Location of cell bodies of labelled interneurons. Circles, squares and stars represent cells with ipsilateral, contralateral and bilateral projections, respectively; open symbols denote glutamatergic, filled black symbols glycinergic and filled grey symbols GABAergic cells.

Figure 9. Examples of PSPs evoked in four excitatory interneurons and four inhibitory interneurons

Upper and lower traces in each panel are averaged intracellular records (negativity downwards; obtained during passage of 5 nA of depolarizing current) and records from the cord dorsum (negativity upwards), respectively. Intracellular records from the top to bottom are from excitatory interneurons labelled K, B, H and E in Fig. 6 and from inhibitory interneurons labelled G, E, K and T in Fig. 7, as indicated in each panel. Amplitudes of these records have been normalized to make it easier to compare the declining phases of EPSPs in the left and right columns. In the three top rows, amplitudes of EPSPs evoked from group I afferents exceeded those from group II afferents; they were evoked in excitatory interneurons projecting contralaterally, ipsilaterally and bilaterally, respectively, and in three ipsilaterally projecting inhibitory interneurons. In contrast, in the bottom row EPSPs evoked from group I afferents were smaller than those from group II afferents; they were evoked in ipsilaterally projecting excitatory and inhibitory interneurons. First dotted lines indicate the arrival of afferent volleys from group I afferents. Second and third dotted lines indicate the approximate onset of EPSPs from group I and from group II afferents in the left and right columns and of IPSPs of group I origin and EPSPs of group II origin in the middle row. Rectangular pulses at the beginning of records are voltage calibration pulses (0.2 mV). Time calibration (4 ms) is for all records.

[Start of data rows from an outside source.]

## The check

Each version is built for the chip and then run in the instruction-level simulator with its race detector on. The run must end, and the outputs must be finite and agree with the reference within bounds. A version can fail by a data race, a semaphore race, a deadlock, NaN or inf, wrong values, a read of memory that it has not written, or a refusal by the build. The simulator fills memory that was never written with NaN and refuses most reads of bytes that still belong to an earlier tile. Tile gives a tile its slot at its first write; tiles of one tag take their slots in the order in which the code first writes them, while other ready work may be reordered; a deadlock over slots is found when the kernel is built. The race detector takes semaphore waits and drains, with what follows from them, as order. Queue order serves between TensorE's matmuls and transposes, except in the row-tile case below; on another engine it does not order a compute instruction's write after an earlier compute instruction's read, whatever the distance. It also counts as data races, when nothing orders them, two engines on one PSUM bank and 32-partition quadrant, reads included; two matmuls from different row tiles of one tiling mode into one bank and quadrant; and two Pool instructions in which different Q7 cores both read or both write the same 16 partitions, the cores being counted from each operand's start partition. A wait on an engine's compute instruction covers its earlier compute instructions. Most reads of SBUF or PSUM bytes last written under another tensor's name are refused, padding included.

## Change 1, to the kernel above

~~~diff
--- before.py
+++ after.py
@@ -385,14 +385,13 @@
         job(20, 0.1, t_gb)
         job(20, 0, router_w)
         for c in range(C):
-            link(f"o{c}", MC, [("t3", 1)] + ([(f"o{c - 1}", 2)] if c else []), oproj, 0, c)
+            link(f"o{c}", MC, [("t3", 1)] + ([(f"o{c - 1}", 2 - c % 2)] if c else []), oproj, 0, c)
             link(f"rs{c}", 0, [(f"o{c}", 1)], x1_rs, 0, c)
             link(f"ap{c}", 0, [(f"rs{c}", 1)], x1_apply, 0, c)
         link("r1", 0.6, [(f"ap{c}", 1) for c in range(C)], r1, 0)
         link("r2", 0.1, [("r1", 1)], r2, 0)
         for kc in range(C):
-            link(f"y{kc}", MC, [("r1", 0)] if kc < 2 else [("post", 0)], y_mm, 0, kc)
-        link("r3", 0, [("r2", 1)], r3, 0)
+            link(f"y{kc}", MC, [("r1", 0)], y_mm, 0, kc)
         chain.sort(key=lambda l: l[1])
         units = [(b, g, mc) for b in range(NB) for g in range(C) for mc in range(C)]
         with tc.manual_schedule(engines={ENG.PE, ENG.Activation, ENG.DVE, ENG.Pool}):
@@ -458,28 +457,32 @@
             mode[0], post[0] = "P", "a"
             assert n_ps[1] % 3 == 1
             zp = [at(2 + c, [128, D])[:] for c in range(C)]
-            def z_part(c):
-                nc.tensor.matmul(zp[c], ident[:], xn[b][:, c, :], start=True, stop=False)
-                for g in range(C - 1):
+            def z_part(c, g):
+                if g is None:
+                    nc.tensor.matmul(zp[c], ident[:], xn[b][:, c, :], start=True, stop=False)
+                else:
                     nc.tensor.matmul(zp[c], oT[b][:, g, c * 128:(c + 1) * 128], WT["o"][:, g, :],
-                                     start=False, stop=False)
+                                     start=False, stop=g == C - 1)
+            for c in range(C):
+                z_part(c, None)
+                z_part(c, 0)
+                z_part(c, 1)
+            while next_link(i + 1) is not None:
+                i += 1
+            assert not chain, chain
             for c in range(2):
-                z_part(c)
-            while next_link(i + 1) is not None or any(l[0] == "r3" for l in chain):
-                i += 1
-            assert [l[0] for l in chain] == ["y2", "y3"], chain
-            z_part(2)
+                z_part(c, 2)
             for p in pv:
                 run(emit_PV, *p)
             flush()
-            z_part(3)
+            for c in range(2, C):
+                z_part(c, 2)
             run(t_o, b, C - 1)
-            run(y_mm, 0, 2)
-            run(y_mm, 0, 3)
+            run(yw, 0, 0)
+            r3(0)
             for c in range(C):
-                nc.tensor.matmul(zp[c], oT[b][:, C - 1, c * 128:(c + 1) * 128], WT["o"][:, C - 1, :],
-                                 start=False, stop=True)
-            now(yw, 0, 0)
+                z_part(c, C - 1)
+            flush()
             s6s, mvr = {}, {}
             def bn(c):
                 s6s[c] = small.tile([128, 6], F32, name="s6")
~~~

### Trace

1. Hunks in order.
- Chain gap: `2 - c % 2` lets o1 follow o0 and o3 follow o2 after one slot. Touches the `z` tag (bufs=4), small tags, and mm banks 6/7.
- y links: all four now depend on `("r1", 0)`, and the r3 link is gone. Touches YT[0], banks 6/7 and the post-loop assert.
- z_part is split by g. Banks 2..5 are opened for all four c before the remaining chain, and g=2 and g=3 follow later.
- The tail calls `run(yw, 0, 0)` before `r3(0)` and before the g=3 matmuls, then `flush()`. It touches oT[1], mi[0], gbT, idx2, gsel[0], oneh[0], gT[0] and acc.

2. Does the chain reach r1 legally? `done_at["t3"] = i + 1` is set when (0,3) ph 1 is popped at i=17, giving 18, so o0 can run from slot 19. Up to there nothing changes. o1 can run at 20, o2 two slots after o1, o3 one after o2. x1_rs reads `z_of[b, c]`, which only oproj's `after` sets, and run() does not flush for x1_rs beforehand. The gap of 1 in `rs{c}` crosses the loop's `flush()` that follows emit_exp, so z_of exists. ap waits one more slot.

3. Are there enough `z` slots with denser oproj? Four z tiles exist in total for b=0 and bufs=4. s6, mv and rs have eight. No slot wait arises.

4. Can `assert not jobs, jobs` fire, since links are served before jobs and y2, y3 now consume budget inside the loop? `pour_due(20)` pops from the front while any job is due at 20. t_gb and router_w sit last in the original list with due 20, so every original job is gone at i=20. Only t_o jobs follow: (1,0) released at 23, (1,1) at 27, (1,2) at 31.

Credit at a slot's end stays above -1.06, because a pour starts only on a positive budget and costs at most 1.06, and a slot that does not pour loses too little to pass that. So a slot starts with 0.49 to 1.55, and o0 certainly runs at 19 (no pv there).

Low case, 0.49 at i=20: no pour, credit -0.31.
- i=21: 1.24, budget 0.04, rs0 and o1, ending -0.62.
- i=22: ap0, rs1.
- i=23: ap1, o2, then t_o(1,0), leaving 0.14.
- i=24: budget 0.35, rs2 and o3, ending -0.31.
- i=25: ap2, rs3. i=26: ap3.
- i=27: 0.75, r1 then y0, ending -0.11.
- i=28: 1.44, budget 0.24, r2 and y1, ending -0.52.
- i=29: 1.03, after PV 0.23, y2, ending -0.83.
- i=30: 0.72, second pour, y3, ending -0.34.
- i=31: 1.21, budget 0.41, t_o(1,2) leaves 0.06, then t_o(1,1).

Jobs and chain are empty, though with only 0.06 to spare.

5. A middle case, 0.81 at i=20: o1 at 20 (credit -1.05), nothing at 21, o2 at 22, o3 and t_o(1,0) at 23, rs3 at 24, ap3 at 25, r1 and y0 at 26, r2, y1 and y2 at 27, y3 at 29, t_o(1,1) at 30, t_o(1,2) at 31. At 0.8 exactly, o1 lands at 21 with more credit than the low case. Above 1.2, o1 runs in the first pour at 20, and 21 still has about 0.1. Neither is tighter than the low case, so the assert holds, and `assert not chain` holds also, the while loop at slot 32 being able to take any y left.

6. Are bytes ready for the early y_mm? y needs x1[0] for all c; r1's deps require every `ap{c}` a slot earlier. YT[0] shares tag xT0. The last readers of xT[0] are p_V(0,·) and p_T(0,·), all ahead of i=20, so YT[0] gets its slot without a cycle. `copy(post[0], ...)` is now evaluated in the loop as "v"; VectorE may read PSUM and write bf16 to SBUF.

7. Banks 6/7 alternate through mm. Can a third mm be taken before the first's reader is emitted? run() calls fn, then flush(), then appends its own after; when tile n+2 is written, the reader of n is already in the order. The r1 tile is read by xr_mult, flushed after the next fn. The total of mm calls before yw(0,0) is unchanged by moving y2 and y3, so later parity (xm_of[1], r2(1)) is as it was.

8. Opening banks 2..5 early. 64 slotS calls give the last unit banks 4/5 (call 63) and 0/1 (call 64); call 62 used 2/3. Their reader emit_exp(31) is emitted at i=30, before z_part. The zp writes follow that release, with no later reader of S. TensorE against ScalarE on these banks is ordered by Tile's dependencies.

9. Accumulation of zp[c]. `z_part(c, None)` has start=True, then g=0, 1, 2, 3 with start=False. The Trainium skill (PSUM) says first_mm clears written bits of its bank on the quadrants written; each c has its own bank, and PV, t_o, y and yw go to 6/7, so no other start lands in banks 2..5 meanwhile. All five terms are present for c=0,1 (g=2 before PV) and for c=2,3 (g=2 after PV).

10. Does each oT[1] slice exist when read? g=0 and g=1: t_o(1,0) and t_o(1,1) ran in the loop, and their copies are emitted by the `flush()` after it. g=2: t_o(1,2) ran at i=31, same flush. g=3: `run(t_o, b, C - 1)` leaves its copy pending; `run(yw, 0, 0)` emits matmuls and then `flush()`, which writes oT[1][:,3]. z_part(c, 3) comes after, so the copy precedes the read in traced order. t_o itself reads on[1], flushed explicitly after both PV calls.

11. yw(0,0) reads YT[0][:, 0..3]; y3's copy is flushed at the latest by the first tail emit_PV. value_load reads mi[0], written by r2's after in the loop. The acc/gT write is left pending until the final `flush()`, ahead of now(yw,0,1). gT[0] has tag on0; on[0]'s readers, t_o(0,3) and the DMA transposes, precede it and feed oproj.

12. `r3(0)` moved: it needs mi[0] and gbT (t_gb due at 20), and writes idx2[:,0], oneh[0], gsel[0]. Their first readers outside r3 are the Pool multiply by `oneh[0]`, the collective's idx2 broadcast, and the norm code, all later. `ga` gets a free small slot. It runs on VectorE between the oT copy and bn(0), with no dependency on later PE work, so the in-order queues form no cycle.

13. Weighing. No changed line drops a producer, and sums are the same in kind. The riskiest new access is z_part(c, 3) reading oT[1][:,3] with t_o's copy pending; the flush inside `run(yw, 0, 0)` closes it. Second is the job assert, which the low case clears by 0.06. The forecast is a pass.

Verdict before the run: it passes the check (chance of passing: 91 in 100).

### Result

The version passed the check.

Figure 10. Examples of reversal of IPSPs at the end of labelling

A and B–D, upper traces: averaged intracellular records from two interneurons (A in Fig. 7 and H in Fig. 6); lowest traces in each panel are from the cord dorsum. Black records were taken during ejection of the marker by passage of 5 nA depolarizing current and grey records after the current was reduced to 0.5 or 0 nA and the cells repolarized. Dotted lines in A, B and C indicate afferent volleys and the onset of monosynaptic EPSPs and disynaptic IPSPs from group I afferents. Note large IPSPs following EPSPs during the depolarization and their subsequent reversal. Note also that IPSPs were evoked not only from group I afferents (B and C) and group II afferents (A and B) but also from the MLF (D).

Figure 11. Main projection areas of excitatory and inhibitory intermediate zone interneurons compared with projection areas of dorsal horn and lamina VIII interneurons

Circles represent excitatory and inhibitory interneurons located in the dorsal horn (left), the intermediate zone (middle) and lamina VIII (right). Different shades are used for the three subpopulations of intermediate zone interneurons (projecting bilaterally, ipsilaterally or contralaterally). Rectangular spaces to the left and right of these circles represent ipsilateral (i) and contralateral (co) projection areas within the dorsal horn, intermediate zone and the ventral horn, including motor nuclei. Data for dorsal horn interneurons are from Bannatyne et al. (2006) and those for ventral horn lamina VIII interneurons were reported previously (Bannatyne et al. 2003) and in the companion paper (Jankowska et al. 2009).